According to a second aspect of the present invention, in the first aspect of the present invention, the seal portion forms a seal with a knife edge provided at an end of the platform and an inner shroud end of an adjacent stationary blade. A flow path meandering from the seal is formed, and sealing air is inclined upward in the flow direction of the combustion gas from the meandering flow path and flows out to the combustion gas flow path. With such a configuration, the sealing pressure is sufficiently ensured by the knife edge, and the resistance of the flow path is increased by the meandering passage, whereby the sealing performance can be improved. Furthermore, the sealing air that flows out also has the effect of cooling the platform and the end of the inner shroud.

[Brief description of the drawings]

FIG. 1 is an internal cross-sectional view of a gas turbine cooling blade according to an embodiment of the present invention.

FIG. 2 is a sectional view taken along line AA in FIG.

FIG. 3 is a cross-sectional view of a conventional gas turbine cooling blade.

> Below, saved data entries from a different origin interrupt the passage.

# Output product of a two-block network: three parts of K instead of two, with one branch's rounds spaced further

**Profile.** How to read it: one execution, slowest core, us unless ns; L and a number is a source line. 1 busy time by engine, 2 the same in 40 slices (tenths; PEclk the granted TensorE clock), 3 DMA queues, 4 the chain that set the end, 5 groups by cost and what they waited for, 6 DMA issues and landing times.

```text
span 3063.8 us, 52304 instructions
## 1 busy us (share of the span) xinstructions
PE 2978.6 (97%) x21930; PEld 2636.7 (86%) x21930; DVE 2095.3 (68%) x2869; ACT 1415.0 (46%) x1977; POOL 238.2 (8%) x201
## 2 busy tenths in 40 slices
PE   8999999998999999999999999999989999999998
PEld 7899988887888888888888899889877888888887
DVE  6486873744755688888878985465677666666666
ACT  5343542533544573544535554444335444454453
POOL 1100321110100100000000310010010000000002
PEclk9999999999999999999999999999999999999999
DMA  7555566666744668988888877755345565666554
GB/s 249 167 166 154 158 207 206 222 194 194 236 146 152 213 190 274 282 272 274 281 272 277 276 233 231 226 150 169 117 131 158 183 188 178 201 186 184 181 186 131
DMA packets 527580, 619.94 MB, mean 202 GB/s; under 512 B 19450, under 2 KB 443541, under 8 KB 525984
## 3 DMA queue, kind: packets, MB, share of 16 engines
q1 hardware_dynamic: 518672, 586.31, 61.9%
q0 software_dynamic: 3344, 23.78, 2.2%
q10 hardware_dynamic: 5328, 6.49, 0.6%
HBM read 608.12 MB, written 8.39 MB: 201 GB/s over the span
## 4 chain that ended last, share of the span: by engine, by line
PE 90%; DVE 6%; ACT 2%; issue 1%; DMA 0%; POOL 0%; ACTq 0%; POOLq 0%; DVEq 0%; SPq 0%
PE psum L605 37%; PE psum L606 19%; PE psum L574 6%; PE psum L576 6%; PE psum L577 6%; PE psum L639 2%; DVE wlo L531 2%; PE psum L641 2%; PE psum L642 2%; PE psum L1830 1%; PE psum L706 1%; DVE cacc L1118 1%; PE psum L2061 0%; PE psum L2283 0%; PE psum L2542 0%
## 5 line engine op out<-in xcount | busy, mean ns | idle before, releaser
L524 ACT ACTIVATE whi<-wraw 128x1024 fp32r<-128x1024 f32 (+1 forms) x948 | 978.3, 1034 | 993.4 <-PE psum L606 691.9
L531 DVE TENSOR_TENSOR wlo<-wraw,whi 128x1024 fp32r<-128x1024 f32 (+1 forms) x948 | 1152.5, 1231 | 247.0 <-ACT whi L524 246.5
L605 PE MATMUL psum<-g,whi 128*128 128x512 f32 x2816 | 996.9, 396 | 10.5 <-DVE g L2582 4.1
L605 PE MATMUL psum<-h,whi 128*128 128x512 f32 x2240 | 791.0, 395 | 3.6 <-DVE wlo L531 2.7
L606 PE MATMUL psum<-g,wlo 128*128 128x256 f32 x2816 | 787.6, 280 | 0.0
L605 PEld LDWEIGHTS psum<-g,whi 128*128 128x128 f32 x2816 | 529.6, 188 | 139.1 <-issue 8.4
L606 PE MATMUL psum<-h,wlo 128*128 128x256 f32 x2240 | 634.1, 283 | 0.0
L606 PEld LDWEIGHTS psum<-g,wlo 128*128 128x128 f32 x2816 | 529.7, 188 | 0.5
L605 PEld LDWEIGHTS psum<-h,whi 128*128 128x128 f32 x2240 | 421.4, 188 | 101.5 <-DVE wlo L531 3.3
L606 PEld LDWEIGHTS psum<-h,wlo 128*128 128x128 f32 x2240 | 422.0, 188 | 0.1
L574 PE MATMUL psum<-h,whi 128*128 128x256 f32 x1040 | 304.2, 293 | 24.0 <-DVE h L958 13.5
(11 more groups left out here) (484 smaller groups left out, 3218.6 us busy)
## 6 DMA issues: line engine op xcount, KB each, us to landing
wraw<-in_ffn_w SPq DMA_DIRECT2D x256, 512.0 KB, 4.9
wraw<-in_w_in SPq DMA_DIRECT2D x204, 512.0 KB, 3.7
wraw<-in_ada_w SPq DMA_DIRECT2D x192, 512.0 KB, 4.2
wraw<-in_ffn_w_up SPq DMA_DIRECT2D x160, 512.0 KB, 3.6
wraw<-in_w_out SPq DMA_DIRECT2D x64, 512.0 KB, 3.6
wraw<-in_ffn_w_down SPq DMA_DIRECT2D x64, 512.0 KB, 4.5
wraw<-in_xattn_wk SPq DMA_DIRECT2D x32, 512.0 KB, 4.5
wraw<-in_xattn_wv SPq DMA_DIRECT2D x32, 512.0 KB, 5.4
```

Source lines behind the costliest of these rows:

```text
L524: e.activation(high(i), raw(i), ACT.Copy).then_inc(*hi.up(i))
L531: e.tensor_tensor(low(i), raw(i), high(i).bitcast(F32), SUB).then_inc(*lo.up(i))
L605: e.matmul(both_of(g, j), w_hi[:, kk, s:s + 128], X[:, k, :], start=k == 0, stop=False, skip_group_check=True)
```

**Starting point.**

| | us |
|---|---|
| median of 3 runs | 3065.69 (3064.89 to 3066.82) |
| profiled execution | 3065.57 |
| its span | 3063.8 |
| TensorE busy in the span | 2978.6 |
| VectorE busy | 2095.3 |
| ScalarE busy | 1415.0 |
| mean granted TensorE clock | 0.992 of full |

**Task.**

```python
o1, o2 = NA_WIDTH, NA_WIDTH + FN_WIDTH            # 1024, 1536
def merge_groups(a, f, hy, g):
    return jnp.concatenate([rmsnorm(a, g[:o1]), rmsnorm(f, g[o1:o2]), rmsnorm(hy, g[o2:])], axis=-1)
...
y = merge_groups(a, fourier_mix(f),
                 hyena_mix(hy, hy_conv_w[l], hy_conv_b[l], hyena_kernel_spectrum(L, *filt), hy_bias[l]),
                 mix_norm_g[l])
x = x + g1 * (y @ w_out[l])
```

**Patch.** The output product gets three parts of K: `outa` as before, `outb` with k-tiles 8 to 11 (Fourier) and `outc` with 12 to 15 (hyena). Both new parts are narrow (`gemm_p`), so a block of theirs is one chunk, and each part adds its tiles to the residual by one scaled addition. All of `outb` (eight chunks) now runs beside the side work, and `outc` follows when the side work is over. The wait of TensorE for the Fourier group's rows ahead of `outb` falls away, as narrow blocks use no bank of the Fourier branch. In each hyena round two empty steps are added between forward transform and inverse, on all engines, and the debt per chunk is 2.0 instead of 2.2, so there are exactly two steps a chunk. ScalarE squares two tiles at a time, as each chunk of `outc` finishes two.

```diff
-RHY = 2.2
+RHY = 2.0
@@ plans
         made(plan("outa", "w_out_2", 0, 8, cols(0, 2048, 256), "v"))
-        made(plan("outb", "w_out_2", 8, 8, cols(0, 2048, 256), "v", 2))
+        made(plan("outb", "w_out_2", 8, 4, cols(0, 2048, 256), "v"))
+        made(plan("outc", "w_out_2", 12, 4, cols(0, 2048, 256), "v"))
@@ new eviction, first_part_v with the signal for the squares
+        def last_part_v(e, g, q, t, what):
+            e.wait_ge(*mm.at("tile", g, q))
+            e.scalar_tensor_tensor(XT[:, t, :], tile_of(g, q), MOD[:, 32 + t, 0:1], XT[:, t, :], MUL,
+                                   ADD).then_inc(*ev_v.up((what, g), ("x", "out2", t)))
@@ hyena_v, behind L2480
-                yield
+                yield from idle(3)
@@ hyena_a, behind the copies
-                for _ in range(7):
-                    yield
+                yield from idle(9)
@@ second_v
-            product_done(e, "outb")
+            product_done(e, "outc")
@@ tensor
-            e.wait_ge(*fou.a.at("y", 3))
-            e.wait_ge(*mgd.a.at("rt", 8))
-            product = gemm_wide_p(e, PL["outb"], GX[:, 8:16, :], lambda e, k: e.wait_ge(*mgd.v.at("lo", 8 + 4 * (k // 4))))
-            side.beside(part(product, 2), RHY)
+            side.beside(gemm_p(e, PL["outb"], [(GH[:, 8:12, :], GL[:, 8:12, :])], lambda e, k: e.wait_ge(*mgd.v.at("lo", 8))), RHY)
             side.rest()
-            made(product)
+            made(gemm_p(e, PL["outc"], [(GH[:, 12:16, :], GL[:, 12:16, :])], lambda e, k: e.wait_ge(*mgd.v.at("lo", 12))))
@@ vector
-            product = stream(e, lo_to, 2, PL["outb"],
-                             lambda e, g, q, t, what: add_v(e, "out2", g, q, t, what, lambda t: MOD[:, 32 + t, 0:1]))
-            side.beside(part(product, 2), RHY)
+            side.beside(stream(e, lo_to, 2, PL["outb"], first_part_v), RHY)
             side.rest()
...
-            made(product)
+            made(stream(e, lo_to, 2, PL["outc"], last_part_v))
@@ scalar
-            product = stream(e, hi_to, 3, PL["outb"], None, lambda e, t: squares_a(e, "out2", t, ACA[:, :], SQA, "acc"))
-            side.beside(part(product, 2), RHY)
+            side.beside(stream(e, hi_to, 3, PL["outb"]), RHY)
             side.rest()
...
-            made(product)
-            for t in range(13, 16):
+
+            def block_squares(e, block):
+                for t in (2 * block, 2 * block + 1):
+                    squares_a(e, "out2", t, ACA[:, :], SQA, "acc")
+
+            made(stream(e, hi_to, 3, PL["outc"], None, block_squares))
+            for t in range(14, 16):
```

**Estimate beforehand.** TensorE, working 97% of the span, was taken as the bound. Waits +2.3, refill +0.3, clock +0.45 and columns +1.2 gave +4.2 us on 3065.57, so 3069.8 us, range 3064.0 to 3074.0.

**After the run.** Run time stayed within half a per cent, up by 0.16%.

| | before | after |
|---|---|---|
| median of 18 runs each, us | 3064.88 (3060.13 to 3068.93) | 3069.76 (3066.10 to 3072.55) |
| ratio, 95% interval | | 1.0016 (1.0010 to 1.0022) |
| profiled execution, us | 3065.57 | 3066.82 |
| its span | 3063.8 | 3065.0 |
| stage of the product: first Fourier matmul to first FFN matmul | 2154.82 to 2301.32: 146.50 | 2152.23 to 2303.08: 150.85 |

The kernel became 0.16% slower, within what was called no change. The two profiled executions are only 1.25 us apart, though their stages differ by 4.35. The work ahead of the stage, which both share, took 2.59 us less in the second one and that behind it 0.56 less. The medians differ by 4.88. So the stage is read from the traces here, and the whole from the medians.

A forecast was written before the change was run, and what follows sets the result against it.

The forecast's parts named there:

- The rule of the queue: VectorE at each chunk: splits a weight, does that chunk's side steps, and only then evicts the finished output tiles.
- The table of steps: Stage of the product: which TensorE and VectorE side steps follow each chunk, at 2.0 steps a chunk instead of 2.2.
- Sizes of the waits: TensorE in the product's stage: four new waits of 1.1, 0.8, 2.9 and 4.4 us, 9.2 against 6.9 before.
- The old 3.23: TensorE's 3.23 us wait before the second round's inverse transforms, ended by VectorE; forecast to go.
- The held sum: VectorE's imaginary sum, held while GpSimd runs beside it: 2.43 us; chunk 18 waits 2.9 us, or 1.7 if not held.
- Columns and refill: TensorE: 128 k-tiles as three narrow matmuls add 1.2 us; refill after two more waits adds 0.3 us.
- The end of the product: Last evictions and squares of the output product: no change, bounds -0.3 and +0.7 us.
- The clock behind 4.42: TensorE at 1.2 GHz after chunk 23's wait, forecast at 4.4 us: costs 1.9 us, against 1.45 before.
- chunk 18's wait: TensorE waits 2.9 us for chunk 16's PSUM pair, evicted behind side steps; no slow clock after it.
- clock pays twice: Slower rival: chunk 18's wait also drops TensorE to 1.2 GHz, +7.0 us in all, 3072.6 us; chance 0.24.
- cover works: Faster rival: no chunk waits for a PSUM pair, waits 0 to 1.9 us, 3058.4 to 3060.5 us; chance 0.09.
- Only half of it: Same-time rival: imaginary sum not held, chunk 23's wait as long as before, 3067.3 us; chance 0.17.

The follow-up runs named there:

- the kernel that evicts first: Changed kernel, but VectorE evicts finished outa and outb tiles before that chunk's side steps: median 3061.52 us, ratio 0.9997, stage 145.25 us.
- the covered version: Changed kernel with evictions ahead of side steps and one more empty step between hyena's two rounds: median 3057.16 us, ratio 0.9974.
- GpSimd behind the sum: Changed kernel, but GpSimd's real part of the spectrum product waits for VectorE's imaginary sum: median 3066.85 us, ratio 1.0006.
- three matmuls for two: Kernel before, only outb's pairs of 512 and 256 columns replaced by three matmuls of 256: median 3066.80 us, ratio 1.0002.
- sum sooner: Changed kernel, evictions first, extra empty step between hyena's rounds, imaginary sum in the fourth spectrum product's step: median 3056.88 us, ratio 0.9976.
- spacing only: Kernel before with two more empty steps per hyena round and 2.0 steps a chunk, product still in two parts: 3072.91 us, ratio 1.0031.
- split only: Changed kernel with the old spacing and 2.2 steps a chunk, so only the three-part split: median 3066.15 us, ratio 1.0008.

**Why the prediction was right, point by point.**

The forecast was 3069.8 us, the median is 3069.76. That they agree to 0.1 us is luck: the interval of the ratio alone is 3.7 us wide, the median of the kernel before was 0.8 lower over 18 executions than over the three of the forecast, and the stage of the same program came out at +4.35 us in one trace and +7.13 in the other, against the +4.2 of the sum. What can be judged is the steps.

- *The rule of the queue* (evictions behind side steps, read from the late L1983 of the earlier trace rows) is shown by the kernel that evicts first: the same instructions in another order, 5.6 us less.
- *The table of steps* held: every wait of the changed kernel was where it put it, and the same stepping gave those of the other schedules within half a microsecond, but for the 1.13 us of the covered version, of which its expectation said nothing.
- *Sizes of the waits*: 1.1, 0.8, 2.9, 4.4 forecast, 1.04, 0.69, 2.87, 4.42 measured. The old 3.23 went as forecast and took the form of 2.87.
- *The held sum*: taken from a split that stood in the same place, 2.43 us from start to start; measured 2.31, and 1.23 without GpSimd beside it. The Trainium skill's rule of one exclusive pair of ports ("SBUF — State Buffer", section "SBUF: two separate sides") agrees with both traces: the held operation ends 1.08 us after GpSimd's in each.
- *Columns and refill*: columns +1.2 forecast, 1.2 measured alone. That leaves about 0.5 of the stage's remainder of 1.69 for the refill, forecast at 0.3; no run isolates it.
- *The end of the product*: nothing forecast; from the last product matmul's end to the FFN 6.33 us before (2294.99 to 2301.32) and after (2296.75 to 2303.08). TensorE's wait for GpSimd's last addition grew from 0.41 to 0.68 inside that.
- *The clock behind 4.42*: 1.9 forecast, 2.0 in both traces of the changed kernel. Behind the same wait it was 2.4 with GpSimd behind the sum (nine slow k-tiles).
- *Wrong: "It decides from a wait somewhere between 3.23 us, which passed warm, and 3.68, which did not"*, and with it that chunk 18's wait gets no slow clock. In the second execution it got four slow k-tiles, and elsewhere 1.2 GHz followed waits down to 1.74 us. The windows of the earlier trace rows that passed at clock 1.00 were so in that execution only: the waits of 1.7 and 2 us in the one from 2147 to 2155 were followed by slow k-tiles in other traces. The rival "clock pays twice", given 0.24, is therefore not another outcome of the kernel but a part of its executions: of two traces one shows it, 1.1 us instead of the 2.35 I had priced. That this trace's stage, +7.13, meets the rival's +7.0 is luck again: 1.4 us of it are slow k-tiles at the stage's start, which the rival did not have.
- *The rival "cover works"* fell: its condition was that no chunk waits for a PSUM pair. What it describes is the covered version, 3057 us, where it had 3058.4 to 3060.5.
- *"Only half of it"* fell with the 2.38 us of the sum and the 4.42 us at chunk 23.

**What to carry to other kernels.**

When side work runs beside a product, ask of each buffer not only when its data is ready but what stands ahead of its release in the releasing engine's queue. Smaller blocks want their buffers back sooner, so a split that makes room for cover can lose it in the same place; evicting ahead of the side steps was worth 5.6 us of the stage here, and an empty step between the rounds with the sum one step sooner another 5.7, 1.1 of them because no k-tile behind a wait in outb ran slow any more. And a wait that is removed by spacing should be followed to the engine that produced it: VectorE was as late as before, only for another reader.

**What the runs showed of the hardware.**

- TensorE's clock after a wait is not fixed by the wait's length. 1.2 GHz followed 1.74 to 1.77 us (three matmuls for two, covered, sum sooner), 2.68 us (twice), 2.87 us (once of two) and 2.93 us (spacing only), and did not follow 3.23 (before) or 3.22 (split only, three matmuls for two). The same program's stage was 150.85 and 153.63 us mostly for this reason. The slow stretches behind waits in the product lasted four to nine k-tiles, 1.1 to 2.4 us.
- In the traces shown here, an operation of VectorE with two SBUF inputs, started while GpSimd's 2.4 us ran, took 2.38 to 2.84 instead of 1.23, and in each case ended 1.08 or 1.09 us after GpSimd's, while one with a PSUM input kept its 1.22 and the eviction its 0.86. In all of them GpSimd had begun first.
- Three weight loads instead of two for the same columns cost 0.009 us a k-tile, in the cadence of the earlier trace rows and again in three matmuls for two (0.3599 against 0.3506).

FIG. 4 is a sectional view taken along line BB in FIG. 3;

FIG. 5 is a diagram showing a flow of sealing air of a conventional gas turbine.

[Explanation of symbols]

 Reference Signs List 1 rotor blade 2 platform 2a, 2b, 2c, 2d end 3,4,5 cooling passage 3a passage 6a, 6b, 6c, 6d, 6e passage 7 trailing edge 8,9a, 9b turbulator 10,11 inclined portion 13,14 Knife edge 15 Slot 17, 18 Passage 100, 101, 102 Cooling air

 ──────────────────────────────────────────────────続 き Continuing on the front page (72) Inventor Junichiro Masada 2-1-1, Shinhama, Arai-machi, Takasago City, Hyogo Prefecture Inside the Takasago Works, Mitsubishi Heavy Industries, Ltd. No.1 F-term in Takasago Works, Mitsubishi Heavy Industries, Ltd. (reference) 3G002 CA06 CA08 CB03 CB05

Claims (2)

[Claims] 1. A cooling air passage is provided inside a moving blade, cooling air is guided from a lower portion of the platform through the passage to cool the blade, and the inner shroud ends of the adjacent preceding and succeeding stationary vanes and the platform end. In the gas turbine cooling blade where a sealing portion is provided between the cooling portion and the sealing portion to flow out to the combustion gas passage from the sealing portion, the cooling air passage causes the cooling air to flow to the front edge portion and to flow out to the tip. A second passage for guiding the cooling air from the trailing edge side, causing a part of the cooling air to flow out from a number of slots provided on the trailing edge, and leaving the remainder flowing through the serpentine flow path toward the leading edge side to the leading end; And a gas turbine cooling blade. 2. A seal comprising a knife edge provided at an end of the platform and an inner shroud end of an adjacent stator vane, and a flow path meandering from the seal. 2. The gas turbine cooling blade according to claim 1, wherein the sealing air flows from the flow path into the combustion gas flow path inclined upward in the combustion gas flow direction.